人民长江 ›› 2023, Vol. 54 ›› Issue (4): 241-246.doi: 10.16232/j.cnki.1001-4179.2023.04.035

• • 上一篇    

基于XGBoost的水库大坝基础设施潜在风险评估预测

丁炜;金有杰;张日;俞蕊;   

  • 发布日期:2023-05-08

Evaluation and prediction of potential risks of reservoir dam infrastructures based on XGBoost

DING Wei JIN Youjie ZHANG Ri YU Rui   

  • Published:2023-05-08

摘要: 水库大坝基础设施潜在风险评估是水库大坝风险评估体系的重要组成部分,然而水库大坝基础设施数据量大、数据特征多、还存在数据缺失的情况。XGBoost算法作为一种基于决策树的集成算法,在应对大规模含有缺失情况的、具有混合类型的特征数据方面具有独特优势。为了更快速准确地对水库大坝基础设施潜在风险进行评估,提出了一种基于XGBoost的水库大坝设施潜在风险评估预测方法。首先将水库大坝统计数据进行预处理,并用该数据对XGBoost模型进行训练,然后通过GridSearch和Cross-validation计算模型最优参数,最后根据准确率、召回率等精度指标对模型进行评价。预测结果表明:XGBoost在测试集上的准确率达91.26%,相比于其他4种常规机器模型(随机森林、人工神经网络、最邻近算法、支持向量机)高出2.12%,5.59%,19.31%,38.65%,满足工程实际的要求。

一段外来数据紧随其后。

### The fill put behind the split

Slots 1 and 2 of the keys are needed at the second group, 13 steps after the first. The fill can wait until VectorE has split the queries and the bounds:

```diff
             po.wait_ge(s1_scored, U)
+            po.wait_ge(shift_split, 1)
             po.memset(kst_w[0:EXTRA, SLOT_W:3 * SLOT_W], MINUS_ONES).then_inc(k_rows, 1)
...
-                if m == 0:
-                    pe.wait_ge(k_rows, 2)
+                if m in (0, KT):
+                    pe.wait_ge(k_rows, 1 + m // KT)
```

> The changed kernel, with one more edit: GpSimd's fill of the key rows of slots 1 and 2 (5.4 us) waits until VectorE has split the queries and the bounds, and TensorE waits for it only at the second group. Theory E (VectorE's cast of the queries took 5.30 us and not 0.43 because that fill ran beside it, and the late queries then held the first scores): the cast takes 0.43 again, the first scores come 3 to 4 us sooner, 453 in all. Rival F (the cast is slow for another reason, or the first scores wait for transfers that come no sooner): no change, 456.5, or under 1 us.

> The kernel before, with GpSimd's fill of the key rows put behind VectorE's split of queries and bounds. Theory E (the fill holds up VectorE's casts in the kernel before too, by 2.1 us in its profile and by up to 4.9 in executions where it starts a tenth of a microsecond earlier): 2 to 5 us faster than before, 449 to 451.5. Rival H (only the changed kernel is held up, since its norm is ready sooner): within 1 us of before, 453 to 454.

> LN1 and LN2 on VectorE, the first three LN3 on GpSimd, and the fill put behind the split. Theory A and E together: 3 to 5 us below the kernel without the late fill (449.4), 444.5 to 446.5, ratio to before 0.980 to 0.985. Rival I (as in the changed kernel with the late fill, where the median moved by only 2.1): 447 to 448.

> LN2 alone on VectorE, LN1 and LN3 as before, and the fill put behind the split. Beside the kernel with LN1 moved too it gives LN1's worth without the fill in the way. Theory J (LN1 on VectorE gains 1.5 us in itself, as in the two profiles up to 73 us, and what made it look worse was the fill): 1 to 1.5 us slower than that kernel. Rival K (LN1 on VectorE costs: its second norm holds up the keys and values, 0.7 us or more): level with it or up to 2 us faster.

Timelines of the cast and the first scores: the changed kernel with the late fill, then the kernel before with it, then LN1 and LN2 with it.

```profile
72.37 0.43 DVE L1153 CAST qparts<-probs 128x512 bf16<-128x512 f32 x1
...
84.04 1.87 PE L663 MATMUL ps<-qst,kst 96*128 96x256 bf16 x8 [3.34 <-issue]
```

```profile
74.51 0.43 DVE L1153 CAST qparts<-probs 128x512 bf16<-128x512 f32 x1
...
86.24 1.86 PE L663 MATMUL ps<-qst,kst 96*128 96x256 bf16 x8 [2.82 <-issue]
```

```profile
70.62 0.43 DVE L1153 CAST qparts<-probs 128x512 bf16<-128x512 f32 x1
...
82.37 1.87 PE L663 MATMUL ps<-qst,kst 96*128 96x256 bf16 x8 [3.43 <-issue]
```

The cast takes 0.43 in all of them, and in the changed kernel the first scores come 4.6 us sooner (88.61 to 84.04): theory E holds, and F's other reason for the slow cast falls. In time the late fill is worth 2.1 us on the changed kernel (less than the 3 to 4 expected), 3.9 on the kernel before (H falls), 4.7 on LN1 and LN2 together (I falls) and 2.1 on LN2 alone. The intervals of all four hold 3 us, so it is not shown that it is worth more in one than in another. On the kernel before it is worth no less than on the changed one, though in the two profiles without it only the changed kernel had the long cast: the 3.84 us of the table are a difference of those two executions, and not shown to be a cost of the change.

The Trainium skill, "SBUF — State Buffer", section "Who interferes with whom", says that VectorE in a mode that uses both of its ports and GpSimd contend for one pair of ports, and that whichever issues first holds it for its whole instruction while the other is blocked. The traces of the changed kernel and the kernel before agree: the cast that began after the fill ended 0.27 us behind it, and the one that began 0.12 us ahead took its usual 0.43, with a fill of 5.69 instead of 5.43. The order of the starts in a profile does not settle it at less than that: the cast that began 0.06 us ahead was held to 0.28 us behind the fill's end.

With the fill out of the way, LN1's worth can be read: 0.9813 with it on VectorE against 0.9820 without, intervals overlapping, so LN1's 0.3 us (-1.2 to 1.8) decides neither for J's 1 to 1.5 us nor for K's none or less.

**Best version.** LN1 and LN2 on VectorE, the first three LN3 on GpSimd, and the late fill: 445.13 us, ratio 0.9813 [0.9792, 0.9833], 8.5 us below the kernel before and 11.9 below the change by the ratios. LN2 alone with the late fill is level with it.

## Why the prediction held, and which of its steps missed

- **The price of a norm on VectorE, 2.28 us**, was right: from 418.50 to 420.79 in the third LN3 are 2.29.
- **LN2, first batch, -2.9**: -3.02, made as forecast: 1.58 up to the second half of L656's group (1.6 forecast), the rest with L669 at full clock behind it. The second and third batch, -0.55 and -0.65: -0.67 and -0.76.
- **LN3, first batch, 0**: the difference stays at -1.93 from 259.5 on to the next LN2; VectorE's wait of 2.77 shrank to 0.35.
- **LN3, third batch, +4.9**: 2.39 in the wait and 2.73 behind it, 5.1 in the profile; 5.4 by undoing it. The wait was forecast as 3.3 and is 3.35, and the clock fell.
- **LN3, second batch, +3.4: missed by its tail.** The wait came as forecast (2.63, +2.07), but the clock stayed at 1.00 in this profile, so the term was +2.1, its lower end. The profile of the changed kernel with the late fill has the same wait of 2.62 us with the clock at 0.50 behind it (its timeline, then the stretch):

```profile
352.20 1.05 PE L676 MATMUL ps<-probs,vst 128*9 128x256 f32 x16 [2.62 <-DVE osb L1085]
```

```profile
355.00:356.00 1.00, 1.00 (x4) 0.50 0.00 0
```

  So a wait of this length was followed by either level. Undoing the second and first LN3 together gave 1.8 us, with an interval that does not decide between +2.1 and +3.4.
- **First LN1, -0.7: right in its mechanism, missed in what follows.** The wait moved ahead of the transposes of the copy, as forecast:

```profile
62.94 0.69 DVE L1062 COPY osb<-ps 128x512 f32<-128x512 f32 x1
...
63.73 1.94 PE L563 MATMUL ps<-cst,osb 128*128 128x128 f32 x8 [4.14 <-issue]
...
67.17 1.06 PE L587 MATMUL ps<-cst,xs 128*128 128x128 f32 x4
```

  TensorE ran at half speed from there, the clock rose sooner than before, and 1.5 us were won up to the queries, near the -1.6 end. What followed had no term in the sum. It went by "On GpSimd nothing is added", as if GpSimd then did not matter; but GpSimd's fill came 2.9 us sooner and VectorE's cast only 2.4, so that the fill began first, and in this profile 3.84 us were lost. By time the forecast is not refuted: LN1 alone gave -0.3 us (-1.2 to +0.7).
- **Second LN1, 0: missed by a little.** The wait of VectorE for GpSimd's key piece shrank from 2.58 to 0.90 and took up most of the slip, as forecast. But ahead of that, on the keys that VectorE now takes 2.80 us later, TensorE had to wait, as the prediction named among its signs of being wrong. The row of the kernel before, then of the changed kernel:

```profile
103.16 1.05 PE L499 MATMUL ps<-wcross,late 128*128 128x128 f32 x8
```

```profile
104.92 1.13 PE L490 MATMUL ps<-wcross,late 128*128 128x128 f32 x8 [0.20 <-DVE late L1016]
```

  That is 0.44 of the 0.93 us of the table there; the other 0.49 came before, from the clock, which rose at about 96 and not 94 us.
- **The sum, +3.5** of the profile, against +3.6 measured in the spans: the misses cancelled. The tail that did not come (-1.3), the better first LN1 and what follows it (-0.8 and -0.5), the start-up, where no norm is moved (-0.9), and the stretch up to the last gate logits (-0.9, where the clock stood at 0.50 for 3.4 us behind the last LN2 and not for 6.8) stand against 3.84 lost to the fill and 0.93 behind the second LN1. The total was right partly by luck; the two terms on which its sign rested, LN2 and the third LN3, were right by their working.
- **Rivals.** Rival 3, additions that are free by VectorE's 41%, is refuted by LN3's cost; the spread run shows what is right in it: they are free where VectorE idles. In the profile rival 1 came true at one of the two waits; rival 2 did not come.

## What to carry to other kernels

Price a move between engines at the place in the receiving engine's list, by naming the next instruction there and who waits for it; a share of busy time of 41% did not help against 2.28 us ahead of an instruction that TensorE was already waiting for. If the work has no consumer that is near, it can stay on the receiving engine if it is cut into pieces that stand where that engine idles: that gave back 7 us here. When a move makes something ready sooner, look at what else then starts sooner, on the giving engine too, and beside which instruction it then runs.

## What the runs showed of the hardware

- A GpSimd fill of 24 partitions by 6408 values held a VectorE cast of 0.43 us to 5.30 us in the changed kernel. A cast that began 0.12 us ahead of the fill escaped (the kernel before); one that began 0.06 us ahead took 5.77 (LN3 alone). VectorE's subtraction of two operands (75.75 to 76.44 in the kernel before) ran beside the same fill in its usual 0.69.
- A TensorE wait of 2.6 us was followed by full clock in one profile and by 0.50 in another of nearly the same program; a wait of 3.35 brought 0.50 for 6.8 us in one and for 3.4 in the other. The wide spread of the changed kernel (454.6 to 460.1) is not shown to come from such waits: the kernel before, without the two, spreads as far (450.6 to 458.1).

关键词: 水库大坝;风险评估预测;准确率;召回率;XGBoost;

Abstract: The potential risk evaluation of the reservoir dam infrastructures is an important part of the reservoir dam risk evaluation system.However, the monitoring data of reservoir dam infrastructures is large with many characteristics and easy to lose.As an integrated algorithm based on decision tree, XGBoost algorithm has unique advantages in dealing with feature data with large-scale missing data and mixed type.Therefore, in order to evaluate the potential risk of reservoir dam infrastructures quickly and accurately, this paper proposed a potential risk assessment and prediction method for reservoir dam infrastructures based on XGBoost.Firstly, the reservoir dam monitoring data was preprocessed, and the XGBoost model was trained with the data.Then, the optimal parameters of the model were calculated by GridSearch and Cross-validation.Finally, the model was evaluated according to accuracy indicators such as accuracy and recall rate.The prediction results showed that the accuracy of XGBoost on the test set reached 91.26%,which was 2.12%,5.59%,19.31% and 38.65% higher than the other four conventional machine models(random forest, artificial neural network, nearest neighbor algorithm and support vector machine).The proposed model can meet the requirements of engineering practice.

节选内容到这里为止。